"No, Eldrige, it will not require the revelations of eternity to convince me why the Church is cankered, worm-eaten and corrupt. I verily believe I can give you the reason this minute: it is because its advocates are hearers of the Truth, but not followers of it. Over there in Christian Edgerly men and women profess to follow Christ, and in their hearts they know that they stop with the professing. Not one man in ten will read the words of Christ and admit that they can be taken as a rule of life and conduct.
"'Whatsoever ye would that men should do unto you do ye even so to them.'
"Where is the man who does this? The poor, the needy, the suffering, the down-trodden, the unfortunate, they circle the globe, they are in every land, every clime, every city, town and hamlet; the voice of their cries by day and their groanings by night is never still; naked, they are not clothed; hungry, they are not fed; thirsty, they are not given drink; and these are 'the others.' Where is the man who does unto them as he would be done by? Do you? Do I?
"And where is the man who loves his neighbor as himself? Where would be the stress and strife of life, the wear and tear, the wrangle and scramble, the heartache and crime, the murder and suicide, if this precept were followed?
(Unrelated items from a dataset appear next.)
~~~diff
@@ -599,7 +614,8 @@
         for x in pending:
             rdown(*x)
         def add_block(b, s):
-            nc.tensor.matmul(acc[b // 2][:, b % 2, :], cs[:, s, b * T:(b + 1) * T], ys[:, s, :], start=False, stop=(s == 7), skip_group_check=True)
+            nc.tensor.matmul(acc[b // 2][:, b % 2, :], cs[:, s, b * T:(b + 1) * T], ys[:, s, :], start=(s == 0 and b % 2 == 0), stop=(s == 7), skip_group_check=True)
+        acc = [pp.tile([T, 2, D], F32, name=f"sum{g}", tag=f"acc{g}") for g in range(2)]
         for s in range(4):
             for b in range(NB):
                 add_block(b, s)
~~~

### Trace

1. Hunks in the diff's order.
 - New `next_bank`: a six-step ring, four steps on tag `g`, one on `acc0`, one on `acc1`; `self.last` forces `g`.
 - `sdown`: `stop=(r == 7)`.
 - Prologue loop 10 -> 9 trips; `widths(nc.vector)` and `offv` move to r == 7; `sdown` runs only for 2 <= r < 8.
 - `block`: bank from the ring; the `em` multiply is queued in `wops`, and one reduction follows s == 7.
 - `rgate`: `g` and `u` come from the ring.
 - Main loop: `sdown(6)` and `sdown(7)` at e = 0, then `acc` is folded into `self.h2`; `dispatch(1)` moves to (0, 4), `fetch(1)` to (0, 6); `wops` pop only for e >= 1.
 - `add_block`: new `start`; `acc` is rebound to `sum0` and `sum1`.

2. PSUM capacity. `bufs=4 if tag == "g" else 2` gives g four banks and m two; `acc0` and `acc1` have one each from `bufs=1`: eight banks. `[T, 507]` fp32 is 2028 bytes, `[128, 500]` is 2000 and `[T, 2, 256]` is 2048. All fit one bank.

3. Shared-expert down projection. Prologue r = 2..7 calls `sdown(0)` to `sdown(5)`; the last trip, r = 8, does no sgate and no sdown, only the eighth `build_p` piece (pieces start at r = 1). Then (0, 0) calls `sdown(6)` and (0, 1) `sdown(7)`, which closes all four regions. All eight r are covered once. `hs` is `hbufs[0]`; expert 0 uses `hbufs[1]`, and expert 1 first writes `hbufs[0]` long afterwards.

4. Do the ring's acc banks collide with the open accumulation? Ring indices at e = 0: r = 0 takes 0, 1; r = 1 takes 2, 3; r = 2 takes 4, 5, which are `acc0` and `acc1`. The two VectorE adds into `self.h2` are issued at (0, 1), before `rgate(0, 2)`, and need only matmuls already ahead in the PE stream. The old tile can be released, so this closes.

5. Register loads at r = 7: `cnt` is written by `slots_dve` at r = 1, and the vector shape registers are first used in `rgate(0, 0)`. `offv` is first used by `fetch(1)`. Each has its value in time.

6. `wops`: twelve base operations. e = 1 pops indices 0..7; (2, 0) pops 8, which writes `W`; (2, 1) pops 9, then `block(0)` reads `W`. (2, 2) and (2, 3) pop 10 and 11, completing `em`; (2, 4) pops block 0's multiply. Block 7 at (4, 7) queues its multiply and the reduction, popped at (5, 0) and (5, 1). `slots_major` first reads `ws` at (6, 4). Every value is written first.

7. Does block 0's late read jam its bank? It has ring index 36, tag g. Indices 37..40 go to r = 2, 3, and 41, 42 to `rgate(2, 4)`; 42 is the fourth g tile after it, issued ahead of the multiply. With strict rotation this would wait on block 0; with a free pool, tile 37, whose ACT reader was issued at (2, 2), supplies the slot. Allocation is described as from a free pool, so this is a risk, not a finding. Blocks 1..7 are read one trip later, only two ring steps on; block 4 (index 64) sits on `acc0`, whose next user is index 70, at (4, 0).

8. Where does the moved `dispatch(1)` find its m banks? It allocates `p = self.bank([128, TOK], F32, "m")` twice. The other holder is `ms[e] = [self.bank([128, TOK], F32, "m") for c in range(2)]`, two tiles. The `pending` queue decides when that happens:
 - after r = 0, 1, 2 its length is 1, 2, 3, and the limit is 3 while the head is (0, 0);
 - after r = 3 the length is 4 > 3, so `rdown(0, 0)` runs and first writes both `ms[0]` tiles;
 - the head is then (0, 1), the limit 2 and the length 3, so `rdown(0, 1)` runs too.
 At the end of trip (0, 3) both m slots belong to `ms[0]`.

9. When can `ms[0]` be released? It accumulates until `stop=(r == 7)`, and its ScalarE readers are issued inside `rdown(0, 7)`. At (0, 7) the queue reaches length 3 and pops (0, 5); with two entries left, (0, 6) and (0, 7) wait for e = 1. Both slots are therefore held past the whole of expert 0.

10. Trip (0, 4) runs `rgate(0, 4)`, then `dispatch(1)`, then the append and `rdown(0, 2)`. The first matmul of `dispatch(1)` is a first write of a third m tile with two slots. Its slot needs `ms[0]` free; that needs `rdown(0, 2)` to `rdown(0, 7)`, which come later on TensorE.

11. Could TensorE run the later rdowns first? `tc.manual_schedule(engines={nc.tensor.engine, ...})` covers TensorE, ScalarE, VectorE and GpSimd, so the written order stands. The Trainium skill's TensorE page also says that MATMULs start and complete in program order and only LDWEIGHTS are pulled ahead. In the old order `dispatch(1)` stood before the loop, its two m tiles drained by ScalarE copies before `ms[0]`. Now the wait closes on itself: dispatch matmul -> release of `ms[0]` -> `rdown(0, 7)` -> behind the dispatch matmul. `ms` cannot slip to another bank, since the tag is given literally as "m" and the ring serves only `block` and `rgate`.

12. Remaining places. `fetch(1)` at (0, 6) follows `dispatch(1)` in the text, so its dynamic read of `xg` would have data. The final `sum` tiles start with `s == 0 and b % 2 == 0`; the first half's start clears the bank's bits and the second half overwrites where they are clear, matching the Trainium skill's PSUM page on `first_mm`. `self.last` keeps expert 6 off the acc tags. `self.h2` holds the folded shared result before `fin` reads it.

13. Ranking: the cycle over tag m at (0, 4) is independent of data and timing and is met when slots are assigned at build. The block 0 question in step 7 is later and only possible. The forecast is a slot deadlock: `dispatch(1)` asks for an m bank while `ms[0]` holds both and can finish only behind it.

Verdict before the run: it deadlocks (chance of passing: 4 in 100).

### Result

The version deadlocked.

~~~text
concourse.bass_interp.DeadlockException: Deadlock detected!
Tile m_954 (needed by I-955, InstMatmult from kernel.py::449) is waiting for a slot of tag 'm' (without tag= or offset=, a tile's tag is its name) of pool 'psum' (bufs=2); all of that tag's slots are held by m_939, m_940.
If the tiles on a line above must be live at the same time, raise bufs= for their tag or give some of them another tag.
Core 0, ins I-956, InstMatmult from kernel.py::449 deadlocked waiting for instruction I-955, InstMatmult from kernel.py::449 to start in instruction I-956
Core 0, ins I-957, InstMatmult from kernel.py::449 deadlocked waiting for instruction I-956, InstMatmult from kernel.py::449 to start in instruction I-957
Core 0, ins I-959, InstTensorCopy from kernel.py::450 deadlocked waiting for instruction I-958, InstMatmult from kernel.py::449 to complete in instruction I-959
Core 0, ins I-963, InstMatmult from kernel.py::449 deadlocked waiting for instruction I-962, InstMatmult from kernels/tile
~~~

Where would be all this agitation about labor and capital, the piling up of wealth on one hand and biting poverty on the other, if men--Christian men--loved their neighbors as themselves? Wise men of our generation are trying to devise ways and formulate plans to regulate the differences and disagreements among men; but even the reformers disagree among themselves and dissensions grow greater from year to year. Do men think that they are wiser than God? Do they think that if there is a better way Christ would have failed to tell us about it? Yet we are deaf to the simple words of the divine Teacher, the grandest precept ever given, the one and only panacea for the world's discord, 'Love thy neighbor as thyself.'"
"If only the world had such a religion as that, Max, Christianity would be Christian."
"And Christianity never will be Christian until men believe what they profess to believe. I am not much of a Bible scholar, I was brought up to reverence the Bible, not to read it, but I know that we are told that faith without works is dead. There is faith enough in the world, if it were alive, to save the world--but it is dead, dead and buried, and the devil is dancing to his hornpipes over its burial place--the opaque hearts of men. A general may fight a battle with an army of men, if they are alive--but if they are dead, dead in the trenches, they will not put up much of a fight. Yet the absurdity of fighting a battle with dead men is not greater than the inconsistency of a religion with a dead faith.
"I have not yet learned to understand the scientific principle back of the kind of religion that has been at work on this Flat; but I know that the faith of a grain of mustard seed would remove mountains of sin and crime and unholy desire from our land. A grain of mustard seed is alive, pregnant; given favorable conditions it will expand and increase, and flower and produce again, demonstrating the power of the Invisible. This work here on this Flat started from a grain of mustard seed; a grain sown and tended and watered and tilled by a woman's hand. And the Christian city and the stately church marvel that God has given the increase. You and I have special cause to honor this woman and her work, Eldrige, and we both owe her an endless debt of gratitude."
Again their hands met in silent companionship. Then Max arose. "I am afraid we have forgotten the ladies," he said. "Let us go and join them in the garden."
The doctor followed his friend, and he no longer felt that he failed to understand him; he was just an honest man, nothing more--nothing less.